Health ministers are considering amendments to the National Law to make it clear that signing an NDA does not prevent a person from making a notification under the National Law to Ahpra, National Boards or health complaints entities about a registered health practitioner.

Currently, the National Law as in effect in all jurisdictions, does not protect a person that makes a notification from harm, threats, intimidation, harassment, or coercion. While some jurisdictions have implemented specific provisions which provide some protections from reprisals, these protections apply via their specific health complaints legislation.

Proposed reforms which would introduce protections for notifiers have been supported in recent inquiries. In situations where individuals, employers or providers are legally obliged to make certain notifications, it is appropriate that they be protected from any potential adverse consequences.
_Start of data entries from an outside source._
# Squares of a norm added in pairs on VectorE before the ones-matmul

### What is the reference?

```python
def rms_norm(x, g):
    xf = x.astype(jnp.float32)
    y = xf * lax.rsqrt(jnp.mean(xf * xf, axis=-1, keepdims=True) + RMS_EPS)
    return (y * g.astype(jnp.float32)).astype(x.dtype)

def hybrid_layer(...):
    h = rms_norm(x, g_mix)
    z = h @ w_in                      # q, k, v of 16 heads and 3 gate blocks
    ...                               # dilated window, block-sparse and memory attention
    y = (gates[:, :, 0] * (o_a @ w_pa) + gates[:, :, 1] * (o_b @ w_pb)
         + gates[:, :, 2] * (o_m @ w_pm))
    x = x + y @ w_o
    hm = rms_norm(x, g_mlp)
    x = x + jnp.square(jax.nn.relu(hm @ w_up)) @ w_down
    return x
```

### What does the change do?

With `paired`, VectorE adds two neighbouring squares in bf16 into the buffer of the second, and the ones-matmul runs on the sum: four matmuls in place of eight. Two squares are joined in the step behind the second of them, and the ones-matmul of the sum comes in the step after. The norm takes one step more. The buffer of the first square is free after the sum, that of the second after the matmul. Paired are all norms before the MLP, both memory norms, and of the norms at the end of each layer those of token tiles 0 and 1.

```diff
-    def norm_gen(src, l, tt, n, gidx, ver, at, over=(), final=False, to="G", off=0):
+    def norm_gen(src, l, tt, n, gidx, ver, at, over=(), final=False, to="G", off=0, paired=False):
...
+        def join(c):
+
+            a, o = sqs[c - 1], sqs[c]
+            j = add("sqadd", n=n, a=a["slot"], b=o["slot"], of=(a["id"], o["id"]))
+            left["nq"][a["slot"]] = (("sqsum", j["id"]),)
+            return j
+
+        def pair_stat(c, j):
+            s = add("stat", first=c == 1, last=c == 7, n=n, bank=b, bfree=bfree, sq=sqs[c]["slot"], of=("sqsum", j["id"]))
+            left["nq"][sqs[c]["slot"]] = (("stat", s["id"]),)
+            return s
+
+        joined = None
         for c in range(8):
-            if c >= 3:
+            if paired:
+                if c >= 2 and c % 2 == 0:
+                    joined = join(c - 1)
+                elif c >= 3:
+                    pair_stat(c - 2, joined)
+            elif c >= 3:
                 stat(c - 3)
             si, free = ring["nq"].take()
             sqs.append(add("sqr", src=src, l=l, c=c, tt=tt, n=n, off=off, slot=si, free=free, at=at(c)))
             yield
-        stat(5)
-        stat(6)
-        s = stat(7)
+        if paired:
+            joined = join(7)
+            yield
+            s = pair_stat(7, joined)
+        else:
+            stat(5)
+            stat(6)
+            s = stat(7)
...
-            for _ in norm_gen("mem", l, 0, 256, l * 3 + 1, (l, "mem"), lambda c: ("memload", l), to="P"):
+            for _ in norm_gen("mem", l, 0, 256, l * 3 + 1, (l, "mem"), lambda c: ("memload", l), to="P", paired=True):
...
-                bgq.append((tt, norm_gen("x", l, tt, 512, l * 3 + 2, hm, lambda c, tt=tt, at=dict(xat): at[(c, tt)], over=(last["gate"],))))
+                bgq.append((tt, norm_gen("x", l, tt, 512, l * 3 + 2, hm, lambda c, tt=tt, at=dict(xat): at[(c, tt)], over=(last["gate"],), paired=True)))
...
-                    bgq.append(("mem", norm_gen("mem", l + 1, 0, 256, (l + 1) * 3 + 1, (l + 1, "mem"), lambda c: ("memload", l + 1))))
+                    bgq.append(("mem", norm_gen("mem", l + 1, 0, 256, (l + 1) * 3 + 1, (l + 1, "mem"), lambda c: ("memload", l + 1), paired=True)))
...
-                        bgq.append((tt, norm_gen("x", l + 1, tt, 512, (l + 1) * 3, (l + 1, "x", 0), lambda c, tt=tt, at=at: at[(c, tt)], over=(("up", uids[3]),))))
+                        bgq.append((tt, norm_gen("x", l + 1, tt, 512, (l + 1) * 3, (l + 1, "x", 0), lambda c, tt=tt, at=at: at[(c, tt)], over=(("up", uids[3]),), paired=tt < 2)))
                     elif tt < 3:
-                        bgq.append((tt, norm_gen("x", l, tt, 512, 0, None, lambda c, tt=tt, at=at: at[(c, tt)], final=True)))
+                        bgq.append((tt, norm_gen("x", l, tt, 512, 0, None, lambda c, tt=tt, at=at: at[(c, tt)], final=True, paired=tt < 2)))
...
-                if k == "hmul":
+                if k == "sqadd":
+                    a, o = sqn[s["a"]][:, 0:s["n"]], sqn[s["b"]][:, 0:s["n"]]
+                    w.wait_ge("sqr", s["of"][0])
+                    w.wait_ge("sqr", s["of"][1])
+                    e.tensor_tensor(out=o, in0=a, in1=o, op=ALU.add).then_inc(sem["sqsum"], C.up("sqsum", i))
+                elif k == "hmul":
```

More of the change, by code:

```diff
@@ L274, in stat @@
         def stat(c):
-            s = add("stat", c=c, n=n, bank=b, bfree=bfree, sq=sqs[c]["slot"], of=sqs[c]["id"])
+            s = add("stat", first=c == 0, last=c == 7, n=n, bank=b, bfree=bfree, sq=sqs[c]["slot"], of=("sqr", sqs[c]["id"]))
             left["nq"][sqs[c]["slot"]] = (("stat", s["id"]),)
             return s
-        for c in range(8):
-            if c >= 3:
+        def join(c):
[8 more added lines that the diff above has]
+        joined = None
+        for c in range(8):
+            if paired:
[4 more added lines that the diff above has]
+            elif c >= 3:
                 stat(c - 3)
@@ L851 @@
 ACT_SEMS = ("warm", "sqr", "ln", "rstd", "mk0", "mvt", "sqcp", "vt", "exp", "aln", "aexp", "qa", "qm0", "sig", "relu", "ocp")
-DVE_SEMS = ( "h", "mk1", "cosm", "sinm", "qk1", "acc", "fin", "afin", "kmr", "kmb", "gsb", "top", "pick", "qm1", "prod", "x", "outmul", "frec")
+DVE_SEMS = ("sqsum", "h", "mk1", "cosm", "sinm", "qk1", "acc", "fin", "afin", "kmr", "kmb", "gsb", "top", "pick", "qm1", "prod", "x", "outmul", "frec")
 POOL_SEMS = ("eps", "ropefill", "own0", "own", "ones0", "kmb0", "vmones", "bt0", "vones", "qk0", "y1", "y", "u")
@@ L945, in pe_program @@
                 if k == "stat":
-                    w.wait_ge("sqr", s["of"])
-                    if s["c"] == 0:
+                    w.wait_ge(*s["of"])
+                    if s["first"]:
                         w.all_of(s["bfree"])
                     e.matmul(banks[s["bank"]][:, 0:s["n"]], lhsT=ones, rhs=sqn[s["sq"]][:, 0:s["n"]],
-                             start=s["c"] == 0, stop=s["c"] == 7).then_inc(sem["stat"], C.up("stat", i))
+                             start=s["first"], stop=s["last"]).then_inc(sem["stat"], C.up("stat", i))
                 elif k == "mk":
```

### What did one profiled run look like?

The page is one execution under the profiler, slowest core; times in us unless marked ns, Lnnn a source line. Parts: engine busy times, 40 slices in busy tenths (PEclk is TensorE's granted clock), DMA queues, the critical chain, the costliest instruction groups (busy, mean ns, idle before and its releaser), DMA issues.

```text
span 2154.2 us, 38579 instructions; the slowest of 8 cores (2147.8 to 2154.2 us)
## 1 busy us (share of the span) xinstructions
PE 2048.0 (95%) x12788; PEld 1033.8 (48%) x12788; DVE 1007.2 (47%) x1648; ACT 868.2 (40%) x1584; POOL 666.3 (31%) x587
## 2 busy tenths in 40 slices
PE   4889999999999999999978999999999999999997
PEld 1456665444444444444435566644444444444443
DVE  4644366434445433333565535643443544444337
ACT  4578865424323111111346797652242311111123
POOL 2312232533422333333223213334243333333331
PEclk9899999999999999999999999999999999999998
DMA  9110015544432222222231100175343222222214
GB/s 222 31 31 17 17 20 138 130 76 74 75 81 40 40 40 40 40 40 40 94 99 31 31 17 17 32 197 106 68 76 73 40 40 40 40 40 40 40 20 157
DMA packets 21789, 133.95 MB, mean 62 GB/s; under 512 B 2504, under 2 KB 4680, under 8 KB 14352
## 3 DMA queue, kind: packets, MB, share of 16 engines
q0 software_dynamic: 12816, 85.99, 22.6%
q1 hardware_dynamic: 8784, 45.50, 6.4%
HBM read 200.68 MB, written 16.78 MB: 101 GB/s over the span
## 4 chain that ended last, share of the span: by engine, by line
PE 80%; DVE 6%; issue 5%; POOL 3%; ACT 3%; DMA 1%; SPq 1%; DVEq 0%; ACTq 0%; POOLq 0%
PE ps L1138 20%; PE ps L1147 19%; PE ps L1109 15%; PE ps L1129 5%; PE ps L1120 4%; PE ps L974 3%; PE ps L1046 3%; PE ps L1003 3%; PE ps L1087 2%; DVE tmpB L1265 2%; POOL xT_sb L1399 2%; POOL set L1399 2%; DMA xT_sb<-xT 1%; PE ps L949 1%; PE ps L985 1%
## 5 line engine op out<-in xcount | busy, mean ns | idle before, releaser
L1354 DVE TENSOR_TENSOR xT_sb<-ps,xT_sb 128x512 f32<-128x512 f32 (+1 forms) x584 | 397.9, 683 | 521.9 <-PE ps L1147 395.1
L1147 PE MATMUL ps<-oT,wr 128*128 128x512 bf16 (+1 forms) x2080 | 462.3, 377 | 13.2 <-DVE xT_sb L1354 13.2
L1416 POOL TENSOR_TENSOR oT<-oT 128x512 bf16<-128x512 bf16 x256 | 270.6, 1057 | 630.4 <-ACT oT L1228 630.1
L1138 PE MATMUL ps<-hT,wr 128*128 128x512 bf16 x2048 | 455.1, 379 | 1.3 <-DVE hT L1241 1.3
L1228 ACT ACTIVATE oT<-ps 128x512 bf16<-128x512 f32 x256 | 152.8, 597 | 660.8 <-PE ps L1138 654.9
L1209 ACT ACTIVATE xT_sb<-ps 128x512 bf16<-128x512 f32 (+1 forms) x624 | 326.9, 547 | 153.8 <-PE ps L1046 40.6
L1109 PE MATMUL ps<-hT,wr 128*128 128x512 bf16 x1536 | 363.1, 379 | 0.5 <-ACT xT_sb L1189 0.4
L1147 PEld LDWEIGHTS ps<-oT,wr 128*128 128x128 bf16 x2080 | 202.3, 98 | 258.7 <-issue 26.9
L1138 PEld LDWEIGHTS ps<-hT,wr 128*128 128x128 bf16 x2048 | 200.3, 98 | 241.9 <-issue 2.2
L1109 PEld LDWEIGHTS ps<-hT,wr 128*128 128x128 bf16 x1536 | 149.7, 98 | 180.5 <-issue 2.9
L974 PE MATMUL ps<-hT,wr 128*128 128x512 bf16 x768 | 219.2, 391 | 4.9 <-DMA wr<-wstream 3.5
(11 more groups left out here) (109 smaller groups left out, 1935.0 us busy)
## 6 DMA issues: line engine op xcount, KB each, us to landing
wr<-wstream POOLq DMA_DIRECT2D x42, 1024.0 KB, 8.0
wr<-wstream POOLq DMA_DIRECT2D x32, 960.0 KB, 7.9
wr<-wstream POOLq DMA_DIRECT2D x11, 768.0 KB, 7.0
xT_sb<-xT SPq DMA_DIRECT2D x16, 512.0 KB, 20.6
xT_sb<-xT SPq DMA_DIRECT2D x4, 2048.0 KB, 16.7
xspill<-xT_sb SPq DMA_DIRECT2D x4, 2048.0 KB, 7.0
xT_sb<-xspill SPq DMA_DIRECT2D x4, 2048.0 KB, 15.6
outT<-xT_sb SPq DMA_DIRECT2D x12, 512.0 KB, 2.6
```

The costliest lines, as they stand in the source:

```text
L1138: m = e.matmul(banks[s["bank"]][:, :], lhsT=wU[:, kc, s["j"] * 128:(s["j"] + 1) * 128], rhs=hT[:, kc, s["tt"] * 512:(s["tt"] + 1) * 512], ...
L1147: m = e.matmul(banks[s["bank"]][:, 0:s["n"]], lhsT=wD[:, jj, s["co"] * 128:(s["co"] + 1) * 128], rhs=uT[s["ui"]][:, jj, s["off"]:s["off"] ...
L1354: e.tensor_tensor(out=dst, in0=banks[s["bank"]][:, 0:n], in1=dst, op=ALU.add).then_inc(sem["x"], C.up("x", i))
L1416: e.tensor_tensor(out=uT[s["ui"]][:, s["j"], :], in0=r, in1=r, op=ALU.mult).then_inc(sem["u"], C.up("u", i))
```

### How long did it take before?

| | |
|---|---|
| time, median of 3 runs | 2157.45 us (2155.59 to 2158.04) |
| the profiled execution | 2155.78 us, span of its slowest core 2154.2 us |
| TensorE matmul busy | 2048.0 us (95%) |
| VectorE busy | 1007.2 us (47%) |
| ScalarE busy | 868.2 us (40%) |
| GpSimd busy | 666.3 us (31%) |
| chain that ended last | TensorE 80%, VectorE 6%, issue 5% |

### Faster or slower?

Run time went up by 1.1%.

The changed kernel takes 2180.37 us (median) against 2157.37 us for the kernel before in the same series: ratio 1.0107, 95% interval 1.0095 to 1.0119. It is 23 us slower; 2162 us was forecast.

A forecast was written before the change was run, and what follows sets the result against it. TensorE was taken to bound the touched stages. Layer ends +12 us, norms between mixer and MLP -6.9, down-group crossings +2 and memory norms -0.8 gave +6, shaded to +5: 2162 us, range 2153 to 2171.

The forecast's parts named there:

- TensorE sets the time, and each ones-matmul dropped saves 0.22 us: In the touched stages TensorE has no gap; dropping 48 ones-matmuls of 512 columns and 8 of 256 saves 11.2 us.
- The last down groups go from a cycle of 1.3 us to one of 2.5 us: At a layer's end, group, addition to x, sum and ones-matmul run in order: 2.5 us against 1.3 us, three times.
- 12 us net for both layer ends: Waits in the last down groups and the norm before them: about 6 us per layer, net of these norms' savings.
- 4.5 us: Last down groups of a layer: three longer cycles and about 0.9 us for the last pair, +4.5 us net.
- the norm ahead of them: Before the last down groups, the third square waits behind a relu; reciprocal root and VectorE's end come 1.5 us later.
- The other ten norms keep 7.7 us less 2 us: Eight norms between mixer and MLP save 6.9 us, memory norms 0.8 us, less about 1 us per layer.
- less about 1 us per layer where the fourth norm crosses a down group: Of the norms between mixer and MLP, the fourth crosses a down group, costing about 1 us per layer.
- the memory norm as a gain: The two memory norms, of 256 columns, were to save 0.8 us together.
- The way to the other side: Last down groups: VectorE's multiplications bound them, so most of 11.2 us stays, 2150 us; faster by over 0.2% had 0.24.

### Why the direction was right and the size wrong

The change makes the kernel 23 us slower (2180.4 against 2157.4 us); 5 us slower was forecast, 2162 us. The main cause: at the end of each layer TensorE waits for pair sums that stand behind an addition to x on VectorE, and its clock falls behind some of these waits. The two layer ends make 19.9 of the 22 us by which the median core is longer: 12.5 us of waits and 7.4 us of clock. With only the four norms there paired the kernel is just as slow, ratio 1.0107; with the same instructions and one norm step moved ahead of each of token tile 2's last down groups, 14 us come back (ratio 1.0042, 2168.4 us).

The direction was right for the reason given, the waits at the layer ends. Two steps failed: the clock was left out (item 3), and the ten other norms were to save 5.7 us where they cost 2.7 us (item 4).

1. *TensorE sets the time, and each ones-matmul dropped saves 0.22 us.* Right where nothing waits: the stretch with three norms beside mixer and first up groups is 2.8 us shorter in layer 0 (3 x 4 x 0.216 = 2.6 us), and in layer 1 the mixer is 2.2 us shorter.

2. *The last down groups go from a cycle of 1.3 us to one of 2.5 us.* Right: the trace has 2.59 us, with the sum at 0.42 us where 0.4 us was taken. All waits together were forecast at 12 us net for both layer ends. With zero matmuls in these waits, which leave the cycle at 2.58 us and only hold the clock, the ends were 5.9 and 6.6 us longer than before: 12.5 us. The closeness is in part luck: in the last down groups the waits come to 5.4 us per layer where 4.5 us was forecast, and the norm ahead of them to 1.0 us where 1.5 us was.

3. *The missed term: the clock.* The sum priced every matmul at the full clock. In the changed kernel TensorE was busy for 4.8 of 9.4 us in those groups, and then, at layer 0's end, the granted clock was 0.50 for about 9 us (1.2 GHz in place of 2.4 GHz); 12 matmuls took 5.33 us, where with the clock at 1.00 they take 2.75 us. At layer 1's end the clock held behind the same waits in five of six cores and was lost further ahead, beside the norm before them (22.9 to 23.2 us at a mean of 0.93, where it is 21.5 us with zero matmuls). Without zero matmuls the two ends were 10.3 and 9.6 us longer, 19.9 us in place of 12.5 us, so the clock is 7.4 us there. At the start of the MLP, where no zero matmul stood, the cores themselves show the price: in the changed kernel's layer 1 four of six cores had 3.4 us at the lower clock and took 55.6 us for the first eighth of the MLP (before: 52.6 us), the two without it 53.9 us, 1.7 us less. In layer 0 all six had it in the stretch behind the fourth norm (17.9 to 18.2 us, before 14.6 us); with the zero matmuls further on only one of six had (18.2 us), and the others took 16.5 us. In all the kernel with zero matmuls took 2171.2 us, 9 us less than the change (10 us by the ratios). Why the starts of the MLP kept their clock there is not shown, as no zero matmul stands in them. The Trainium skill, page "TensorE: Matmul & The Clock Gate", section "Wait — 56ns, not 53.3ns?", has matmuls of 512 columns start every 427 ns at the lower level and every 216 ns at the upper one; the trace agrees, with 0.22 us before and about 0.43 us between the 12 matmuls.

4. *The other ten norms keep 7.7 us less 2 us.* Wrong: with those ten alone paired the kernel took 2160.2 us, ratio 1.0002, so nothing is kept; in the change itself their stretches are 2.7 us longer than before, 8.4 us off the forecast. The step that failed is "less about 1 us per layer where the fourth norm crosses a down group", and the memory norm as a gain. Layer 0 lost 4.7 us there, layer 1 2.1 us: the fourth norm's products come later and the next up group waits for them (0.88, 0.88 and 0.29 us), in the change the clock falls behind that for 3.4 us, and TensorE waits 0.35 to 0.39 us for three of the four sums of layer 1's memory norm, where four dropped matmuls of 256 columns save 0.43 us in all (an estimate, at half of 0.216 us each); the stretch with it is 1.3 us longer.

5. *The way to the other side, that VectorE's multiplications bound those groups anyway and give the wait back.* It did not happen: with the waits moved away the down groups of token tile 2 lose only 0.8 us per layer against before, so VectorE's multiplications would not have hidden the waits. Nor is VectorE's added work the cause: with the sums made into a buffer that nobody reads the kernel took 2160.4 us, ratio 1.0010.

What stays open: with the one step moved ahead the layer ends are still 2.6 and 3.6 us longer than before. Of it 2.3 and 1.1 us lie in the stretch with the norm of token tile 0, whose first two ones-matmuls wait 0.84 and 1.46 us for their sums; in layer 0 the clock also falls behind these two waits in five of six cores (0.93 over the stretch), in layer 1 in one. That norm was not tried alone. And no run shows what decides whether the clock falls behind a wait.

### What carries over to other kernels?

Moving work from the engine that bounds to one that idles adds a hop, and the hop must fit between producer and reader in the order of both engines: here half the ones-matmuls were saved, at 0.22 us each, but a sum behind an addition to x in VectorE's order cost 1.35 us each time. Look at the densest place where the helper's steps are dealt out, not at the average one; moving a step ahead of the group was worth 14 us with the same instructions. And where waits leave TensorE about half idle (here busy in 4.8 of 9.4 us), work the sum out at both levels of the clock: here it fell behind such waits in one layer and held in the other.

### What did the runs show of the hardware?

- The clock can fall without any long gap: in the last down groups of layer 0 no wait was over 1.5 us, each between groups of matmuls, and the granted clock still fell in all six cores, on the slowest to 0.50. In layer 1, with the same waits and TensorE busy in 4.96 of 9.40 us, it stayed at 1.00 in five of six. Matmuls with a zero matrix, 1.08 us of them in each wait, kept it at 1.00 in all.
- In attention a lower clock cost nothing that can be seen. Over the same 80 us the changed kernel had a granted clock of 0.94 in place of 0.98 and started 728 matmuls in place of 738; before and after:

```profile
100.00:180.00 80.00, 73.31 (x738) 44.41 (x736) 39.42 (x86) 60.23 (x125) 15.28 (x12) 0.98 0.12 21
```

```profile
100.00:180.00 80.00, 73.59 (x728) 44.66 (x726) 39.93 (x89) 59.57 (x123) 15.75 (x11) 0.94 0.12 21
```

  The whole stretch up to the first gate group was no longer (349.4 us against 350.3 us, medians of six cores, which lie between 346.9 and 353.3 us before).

Consultation on the proposed changes closed on February 19, 2024. A decision is expected to be announced by health ministers mid-2024. AMP


To read the proposed reforms in full, visit engage.vic.gov.au/proposed-reforms-to-the-health-practitioner-regulation-national-law

Proposed reforms include:

  1. Increased public disclosure: Disclosure of the full regulatory history of practitioners convicted of professional misconduct related to sexual violations in civil or criminal courts. This information would be made available on a public register indefinitely.
  2. Consistent reinstatement procedures: Standardising the process of reinstating deregistered practitioners across states and territories to require a reinstatement order from a civil tribunal. This seeks to ensure
    the practitioner bears the onus of proving to a tribunal that they are suitable to apply to return to registration, while improving public transparency because tribunal decisions are publicly accessible.
  3. Ban on non-disclosure agreements: Prohibiting the use of NDAs by practitioners to stop or dissuade misconduct reporting, stipulating that an NDA does not prevent a person from making a notification, prevent a person from causing detriment to or taking reprisal against a person who, in good faith, makes a notification about a health practitioner.